Five months later, about 5 showings later, 2 open houses, and one month til our contract was up and still NO offers. The whole time we were just praying for God to show us what to do. We liked our home and enjoyed our life here but also wanted to do something different. We were just getting a little unsettled. Working for family was good but frustrating at the same time. (Peter worked for my dad at the tree farm.) We were ready for some distance from them.

Just 2 weeks ago Peter got a call from his old boss. He worked for this guy doing roofing and siding for two years when we first got married. It was a great job, great pay, great boss, but we had decided to go to a School of ministry, that’s the only reason why we left. After some thought and prayer Peter accepted the offer and we decided to take our house off the market. He told my dad that week as well and it was received pretty well I guess. It’s always harder with family because I think it’s taken more personally but I think it’ll be good for all of us.

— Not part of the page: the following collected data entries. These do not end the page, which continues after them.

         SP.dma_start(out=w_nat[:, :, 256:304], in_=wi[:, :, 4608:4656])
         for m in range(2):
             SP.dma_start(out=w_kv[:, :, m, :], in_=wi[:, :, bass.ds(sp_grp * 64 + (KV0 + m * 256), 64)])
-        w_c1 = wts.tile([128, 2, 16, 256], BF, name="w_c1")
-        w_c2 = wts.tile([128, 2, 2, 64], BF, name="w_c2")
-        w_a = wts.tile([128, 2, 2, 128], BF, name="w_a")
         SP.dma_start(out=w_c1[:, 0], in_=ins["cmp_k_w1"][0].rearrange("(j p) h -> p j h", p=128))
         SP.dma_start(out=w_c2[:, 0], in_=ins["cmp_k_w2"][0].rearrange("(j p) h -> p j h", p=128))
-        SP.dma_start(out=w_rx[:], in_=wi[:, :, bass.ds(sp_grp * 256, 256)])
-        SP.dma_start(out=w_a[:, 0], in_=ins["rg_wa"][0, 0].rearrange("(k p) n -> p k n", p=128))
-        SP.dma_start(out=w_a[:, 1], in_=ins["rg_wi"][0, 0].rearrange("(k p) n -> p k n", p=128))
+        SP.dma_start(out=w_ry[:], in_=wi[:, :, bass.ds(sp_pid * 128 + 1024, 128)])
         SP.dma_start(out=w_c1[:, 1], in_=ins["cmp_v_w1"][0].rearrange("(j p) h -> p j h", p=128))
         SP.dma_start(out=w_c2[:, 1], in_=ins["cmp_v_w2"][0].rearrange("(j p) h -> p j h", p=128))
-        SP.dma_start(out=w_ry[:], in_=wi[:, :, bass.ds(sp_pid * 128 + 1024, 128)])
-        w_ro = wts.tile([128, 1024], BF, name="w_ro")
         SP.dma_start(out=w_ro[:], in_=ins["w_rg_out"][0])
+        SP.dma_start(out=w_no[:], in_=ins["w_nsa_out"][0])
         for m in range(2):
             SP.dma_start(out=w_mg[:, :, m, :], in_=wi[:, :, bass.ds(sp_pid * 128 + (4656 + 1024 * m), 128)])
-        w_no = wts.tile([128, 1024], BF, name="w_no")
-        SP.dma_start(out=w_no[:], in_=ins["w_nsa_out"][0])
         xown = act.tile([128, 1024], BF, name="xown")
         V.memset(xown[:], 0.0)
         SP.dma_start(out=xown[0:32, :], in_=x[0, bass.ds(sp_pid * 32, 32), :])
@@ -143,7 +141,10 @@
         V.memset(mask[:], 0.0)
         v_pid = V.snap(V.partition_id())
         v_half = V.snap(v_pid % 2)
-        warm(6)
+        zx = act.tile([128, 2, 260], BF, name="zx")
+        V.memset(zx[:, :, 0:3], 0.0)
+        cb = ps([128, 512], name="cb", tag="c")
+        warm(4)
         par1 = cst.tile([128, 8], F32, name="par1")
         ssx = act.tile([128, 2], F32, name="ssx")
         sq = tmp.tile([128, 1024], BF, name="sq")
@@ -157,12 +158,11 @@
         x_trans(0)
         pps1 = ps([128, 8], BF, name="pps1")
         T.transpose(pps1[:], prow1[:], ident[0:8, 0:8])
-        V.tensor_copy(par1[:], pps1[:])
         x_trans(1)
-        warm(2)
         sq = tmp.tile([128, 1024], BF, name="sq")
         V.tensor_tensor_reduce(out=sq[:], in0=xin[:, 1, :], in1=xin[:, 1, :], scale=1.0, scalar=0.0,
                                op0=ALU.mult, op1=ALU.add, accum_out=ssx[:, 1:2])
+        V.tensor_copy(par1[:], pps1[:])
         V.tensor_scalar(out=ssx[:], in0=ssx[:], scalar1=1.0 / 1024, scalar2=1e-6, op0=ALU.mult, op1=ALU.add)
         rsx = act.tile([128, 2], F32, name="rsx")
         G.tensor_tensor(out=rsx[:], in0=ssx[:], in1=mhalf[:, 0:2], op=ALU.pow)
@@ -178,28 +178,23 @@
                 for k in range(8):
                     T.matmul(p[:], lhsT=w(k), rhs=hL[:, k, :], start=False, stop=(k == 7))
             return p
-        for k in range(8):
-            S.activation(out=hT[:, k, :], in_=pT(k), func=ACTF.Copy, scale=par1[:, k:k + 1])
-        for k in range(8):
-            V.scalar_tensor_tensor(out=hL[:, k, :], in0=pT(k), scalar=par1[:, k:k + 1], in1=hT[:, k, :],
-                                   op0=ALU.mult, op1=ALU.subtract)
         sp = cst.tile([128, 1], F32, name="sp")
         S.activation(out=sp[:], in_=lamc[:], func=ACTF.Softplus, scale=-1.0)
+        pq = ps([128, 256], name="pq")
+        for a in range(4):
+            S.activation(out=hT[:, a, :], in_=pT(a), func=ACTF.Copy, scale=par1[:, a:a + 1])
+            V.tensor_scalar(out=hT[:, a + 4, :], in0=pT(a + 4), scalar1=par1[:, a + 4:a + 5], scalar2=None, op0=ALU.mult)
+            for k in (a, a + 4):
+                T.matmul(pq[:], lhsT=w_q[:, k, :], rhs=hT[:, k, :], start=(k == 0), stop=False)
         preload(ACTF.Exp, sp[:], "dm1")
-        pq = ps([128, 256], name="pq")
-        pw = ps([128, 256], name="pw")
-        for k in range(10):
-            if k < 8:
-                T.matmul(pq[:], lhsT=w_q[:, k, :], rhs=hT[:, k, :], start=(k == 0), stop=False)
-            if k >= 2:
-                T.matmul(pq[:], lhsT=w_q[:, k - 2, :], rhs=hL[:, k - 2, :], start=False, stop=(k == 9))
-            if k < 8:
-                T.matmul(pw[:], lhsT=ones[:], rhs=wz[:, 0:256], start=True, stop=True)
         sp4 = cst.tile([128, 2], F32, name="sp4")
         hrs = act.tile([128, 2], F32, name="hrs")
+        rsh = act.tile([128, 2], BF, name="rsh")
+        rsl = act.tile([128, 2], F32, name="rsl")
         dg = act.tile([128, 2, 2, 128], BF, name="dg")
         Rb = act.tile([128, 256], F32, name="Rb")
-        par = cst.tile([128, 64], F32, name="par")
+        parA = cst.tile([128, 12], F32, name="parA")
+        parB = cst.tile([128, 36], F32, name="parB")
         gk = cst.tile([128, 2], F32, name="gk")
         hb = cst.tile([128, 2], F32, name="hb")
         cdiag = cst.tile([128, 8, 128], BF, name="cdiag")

THEN…..that weekend I found out that we are expecting baby #2!!! We are beyond excited not only for our new little one but for finally getting some answers to prayer. During the past five months we have been walking by faith trusting that Gods timing is the perfect timing and that His plan is the perfect plan. So as much as we were ready to leave and move on we also are totally happy and at peace with staying. What is more amazing is that all these things came together in one weeks time. God really does have a sense of humor.

So that’s it I guess. New job, same home, new baby. Thank God for unanswered prayers!